This is a demo of AWS Kinesis for the logistsic system event streaming. There are 3 events:
- event: order_created, data: order id, ship from region, ship to region, pick up time, price
- event: order_assigned, data: order id, driver (who accepted the order)
- event: order_completed, data: order id,
We created 3 Kinesis Streams by the script (create_stream.sh). Each stream has 2 shards. The simulator.py will create 2 threads for producer to create order, and then 2 threads to consumer the event message and then forward to the 2nd stream (assign_driver). It will set a random time for the driver assignment time taken for simulation. And then there will also be 2 threads to receive the event and forward to the final queue (complete_order)

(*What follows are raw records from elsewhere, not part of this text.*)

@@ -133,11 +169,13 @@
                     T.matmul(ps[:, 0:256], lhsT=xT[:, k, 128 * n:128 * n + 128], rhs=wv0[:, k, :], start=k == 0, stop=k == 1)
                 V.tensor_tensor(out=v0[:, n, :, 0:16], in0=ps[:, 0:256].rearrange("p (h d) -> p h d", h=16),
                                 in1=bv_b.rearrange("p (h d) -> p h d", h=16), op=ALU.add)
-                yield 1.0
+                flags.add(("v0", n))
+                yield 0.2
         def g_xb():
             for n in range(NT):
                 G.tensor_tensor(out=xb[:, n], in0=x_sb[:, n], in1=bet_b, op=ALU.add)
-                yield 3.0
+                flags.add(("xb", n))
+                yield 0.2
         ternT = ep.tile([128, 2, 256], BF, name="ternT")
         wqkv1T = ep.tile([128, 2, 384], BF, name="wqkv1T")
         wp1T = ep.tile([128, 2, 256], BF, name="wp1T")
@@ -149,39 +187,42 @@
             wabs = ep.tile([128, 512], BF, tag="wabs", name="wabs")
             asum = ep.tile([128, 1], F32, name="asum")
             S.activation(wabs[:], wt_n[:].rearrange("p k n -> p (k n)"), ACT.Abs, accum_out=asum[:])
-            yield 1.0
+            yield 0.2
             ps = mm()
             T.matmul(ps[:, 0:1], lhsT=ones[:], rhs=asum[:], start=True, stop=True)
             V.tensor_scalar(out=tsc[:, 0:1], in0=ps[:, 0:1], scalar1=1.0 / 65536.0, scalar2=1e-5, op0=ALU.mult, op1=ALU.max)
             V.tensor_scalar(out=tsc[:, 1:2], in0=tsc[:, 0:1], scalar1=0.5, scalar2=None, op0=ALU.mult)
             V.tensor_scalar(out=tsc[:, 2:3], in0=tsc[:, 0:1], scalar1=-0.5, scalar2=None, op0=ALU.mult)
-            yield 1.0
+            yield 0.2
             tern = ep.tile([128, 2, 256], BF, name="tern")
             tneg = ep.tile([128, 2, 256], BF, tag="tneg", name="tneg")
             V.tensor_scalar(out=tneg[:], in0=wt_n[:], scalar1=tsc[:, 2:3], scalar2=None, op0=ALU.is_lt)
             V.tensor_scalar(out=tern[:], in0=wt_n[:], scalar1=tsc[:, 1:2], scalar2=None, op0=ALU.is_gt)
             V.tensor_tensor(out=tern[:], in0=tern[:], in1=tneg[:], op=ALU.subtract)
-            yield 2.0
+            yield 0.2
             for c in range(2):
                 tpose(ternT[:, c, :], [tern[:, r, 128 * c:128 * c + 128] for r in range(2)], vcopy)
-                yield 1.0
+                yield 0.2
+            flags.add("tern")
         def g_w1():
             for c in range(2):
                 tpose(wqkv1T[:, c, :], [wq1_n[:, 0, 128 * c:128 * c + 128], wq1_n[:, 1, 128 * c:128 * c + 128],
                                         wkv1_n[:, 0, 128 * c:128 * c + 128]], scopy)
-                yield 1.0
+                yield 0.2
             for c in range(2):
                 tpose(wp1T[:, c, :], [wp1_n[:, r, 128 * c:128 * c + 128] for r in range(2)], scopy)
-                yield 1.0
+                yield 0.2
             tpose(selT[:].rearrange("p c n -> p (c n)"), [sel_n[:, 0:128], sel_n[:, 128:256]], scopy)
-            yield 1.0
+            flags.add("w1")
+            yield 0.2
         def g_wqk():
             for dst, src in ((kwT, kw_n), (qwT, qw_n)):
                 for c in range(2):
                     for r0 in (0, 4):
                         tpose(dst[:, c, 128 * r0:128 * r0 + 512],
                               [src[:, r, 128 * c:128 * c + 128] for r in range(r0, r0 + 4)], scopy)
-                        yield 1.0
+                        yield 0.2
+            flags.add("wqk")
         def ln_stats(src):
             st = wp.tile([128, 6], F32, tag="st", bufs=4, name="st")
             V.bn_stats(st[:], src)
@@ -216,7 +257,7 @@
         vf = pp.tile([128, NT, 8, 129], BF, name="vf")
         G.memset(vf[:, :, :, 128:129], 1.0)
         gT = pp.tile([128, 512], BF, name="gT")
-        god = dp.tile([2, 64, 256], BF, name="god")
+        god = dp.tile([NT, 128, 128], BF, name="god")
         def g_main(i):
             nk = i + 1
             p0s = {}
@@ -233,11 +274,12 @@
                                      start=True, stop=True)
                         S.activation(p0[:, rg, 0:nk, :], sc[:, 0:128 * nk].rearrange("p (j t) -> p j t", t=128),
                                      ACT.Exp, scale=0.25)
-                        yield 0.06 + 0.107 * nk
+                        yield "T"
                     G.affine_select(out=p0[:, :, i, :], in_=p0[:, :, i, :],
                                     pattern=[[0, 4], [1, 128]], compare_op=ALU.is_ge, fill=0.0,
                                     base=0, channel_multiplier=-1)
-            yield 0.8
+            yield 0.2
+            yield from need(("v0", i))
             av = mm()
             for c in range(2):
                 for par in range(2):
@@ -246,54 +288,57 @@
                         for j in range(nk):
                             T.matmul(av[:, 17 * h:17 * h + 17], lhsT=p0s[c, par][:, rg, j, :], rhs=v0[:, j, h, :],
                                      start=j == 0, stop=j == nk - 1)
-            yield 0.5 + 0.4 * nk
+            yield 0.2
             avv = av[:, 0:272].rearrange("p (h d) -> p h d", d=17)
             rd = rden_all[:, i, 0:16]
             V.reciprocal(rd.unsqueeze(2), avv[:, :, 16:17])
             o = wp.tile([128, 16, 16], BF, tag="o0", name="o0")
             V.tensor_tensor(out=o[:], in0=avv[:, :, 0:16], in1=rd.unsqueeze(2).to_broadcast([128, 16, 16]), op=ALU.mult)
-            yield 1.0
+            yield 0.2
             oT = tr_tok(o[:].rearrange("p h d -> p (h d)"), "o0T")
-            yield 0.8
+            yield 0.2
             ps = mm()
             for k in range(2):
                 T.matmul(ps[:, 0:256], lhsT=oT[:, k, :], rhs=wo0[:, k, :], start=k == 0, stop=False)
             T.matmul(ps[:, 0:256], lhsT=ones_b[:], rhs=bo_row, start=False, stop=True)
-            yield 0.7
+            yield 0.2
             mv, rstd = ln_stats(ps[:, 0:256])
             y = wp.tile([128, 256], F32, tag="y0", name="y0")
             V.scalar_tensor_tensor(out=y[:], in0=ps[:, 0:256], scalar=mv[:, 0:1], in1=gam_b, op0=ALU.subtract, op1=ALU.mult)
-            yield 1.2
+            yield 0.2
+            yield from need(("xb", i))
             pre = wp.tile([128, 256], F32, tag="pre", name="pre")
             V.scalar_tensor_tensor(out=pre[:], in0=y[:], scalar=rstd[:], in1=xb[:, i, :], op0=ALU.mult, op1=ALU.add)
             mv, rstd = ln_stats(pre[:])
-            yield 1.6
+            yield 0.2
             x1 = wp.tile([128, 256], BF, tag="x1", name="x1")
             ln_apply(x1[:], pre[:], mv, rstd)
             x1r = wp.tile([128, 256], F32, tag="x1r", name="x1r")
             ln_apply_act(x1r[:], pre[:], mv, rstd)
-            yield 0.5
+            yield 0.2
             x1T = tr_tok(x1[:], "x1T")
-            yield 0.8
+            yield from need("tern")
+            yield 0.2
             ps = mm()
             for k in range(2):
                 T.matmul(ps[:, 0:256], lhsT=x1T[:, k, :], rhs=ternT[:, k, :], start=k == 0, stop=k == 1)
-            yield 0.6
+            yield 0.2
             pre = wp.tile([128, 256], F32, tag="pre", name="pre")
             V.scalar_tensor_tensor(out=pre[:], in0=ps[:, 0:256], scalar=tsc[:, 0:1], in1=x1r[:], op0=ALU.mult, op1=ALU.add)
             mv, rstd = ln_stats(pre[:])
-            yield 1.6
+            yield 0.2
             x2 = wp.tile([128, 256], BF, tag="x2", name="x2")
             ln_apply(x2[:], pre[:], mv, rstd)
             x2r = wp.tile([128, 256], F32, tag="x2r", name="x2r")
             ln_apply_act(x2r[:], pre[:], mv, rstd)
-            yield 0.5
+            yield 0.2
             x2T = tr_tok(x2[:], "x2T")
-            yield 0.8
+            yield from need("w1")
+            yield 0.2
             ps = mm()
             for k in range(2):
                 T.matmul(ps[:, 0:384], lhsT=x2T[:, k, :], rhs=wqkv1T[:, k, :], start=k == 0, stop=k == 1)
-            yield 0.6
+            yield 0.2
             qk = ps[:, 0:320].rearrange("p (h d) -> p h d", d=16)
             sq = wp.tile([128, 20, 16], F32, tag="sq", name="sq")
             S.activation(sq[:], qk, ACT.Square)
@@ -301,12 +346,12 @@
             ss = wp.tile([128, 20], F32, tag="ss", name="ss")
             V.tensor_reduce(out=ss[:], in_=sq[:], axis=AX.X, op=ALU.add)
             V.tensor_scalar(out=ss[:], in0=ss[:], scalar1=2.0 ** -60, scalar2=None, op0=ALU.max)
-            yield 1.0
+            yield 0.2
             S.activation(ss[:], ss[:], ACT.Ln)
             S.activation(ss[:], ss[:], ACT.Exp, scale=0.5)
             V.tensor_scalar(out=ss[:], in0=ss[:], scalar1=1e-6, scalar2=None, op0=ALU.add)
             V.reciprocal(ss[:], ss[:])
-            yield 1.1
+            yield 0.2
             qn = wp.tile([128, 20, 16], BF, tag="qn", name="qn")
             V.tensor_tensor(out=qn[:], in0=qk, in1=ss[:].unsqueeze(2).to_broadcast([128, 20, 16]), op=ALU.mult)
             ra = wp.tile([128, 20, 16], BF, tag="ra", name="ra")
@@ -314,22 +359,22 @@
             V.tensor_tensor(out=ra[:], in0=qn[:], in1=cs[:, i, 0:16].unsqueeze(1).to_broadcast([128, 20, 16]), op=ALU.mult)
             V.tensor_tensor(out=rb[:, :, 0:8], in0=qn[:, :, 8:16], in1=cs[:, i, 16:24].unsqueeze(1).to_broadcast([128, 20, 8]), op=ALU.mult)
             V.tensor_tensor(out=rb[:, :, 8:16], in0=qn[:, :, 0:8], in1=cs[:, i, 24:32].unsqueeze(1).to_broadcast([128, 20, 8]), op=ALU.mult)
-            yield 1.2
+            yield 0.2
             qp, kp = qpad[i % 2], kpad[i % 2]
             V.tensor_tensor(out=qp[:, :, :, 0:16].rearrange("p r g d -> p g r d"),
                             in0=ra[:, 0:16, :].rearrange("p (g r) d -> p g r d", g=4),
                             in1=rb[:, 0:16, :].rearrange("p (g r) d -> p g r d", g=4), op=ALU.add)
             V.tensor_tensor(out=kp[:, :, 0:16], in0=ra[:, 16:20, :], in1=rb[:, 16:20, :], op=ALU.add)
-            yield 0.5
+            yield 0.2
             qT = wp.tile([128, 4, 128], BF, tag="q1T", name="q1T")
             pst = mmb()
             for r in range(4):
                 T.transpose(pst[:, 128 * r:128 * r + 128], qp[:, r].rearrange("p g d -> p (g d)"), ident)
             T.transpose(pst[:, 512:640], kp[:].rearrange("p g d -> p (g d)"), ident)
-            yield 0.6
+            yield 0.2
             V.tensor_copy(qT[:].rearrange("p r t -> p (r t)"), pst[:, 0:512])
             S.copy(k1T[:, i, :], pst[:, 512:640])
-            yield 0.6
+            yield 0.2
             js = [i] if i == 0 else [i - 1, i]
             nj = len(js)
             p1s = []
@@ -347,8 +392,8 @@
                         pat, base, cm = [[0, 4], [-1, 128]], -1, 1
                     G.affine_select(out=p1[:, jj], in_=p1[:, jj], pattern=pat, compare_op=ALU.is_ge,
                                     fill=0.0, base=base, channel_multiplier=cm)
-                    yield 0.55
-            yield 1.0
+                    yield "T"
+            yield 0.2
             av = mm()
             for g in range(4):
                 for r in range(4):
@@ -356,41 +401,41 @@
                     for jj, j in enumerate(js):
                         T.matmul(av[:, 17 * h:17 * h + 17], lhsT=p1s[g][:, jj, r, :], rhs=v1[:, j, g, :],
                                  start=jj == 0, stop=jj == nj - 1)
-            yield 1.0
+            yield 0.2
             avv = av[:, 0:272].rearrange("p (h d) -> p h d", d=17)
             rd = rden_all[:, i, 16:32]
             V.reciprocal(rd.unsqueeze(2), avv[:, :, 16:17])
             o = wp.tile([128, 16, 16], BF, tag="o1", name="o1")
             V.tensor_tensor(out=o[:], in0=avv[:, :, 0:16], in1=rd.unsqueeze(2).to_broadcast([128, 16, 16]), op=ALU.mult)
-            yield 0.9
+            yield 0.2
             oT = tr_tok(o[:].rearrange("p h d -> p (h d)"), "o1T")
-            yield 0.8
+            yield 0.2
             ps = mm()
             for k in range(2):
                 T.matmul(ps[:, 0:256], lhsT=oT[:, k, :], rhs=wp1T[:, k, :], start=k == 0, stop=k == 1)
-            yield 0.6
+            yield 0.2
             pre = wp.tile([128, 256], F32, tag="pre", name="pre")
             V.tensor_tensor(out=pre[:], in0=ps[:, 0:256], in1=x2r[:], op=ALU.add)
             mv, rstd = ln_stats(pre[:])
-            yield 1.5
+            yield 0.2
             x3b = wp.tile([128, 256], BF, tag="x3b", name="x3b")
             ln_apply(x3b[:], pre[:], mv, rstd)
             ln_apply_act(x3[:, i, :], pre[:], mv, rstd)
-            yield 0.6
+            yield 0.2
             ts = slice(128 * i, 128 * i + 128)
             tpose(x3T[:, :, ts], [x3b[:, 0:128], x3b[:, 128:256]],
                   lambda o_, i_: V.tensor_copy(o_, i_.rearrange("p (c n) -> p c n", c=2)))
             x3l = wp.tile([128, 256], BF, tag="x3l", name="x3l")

Each consumer thread will print out its own message througput.
We also created 3 lambda functions (create_lambda.sh/lamda_function.py) to listen the Kinesis event to analyse the statistics: price, ship_from_region, and time taken. The function will update the statistics into DynamoDB. The tables was created by (create_table.sh). And the statistics will be shown by (monitor.py).
The demo video can be found in youtube: https://youtu.be/aGrNBKNiaUo
The lambda function is supposed to be called per second, but i found that due to the poor performance of dynamoDB, it took 3 sec to run for each invocation. Therefore, there is a time lag in the statistics update on the dynamoDB. To solve this problem, we either improve the dynamodb performance or use a faster local db solution or even put the statistics update in the consumer python script.